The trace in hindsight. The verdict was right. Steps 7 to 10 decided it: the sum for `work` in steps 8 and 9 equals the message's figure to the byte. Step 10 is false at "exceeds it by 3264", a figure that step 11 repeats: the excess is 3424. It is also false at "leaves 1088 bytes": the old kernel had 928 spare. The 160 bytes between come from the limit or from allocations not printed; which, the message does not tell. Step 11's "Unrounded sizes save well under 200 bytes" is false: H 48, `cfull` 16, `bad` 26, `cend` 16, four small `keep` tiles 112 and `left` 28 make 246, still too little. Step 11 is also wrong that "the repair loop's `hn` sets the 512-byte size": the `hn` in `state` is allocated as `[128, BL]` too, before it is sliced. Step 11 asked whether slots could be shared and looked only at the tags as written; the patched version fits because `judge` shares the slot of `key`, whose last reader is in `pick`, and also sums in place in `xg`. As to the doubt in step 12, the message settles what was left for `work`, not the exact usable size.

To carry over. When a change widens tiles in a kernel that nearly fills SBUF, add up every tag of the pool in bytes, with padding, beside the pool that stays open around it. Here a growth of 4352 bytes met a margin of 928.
==
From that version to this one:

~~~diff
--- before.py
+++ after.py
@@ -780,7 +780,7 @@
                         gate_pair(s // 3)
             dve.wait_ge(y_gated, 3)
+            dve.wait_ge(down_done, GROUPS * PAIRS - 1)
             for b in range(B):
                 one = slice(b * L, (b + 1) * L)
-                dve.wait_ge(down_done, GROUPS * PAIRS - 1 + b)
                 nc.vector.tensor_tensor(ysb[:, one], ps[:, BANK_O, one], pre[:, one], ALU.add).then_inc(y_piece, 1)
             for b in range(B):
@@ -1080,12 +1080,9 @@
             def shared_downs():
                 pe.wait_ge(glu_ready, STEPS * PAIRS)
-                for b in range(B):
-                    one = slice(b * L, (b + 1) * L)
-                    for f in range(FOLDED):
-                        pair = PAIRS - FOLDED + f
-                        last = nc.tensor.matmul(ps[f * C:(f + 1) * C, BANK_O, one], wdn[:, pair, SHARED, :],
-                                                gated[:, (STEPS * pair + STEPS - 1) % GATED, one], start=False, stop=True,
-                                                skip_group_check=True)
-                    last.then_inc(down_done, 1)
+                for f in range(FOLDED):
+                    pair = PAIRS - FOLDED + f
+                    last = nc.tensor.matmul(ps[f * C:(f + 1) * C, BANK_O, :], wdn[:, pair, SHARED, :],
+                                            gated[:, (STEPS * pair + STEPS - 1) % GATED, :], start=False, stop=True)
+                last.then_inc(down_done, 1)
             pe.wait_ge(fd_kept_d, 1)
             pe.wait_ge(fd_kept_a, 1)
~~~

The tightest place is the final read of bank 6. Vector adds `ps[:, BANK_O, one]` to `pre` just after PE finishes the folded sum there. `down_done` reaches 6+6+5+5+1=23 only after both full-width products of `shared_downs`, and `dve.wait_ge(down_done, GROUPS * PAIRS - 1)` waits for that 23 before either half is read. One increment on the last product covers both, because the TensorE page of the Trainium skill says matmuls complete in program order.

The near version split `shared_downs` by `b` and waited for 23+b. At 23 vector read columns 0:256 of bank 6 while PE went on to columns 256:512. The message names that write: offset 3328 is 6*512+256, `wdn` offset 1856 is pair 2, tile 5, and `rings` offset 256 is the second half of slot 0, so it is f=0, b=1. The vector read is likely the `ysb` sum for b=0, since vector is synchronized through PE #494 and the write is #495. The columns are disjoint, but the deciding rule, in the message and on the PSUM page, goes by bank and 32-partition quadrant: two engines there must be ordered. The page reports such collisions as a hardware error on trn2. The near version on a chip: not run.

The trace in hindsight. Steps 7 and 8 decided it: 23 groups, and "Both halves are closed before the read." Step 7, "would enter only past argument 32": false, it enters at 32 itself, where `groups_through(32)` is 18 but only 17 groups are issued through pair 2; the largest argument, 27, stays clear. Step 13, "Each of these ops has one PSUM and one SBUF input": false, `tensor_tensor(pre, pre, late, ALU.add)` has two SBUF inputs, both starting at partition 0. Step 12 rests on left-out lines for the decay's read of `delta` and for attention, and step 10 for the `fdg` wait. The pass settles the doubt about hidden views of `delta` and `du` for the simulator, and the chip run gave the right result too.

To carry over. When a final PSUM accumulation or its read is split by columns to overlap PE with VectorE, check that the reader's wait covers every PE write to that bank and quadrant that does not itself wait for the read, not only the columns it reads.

Task to carry out:
From the listing, copy every line where the string "slot" appears.

Exercise solution:
The trace in hindsight. The verdict was right. Steps 7 to 10 decided it: the sum for `work` in steps 8 and 9 equals the message's figure to the byte. Step 10 is false at "exceeds it by 3264", a figure that step 11 repeats: the excess is 3424. It is also false at "leaves 1088 bytes": the old kernel had 928 spare. The 160 bytes between come from the limit or from allocations not printed; which, the message does not tell. Step 11's "Unrounded sizes save well under 200 bytes" is false: H 48, `cfull` 16, `bad` 26, `cend` 16, four small `keep` tiles 112 and `left` 28 make 246, still too little. Step 11 is also wrong that "the repair loop's `hn` sets the 512-byte size": the `hn` in `state` is allocated as `[128, BL]` too, before it is sliced. Step 11 asked whether slots could be shared and looked only at the tags as written; the patched version fits because `judge` shares the slot of `key`, whose last reader is in `pick`, and also sums in place in `xg`. As to the doubt in step 12, the message settles what was left for `work`, not the exact usable size.
The near version split `shared_downs` by `b` and waited for 23+b. At 23 vector read columns 0:256 of bank 6 while PE went on to columns 256:512. The message names that write: offset 3328 is 6*512+256, `wdn` offset 1856 is pair 2, tile 5, and `rings` offset 256 is the second half of slot 0, so it is f=0, b=1. The vector read is likely the `ysb` sum for b=0, since vector is synchronized through PE #494 and the write is #495. The columns are disjoint, but the deciding rule, in the message and on the PSUM page, goes by bank and 32-partition quadrant: two engines there must be ordered. The page reports such collisions as a hardware error on trn2. The near version on a chip: not run.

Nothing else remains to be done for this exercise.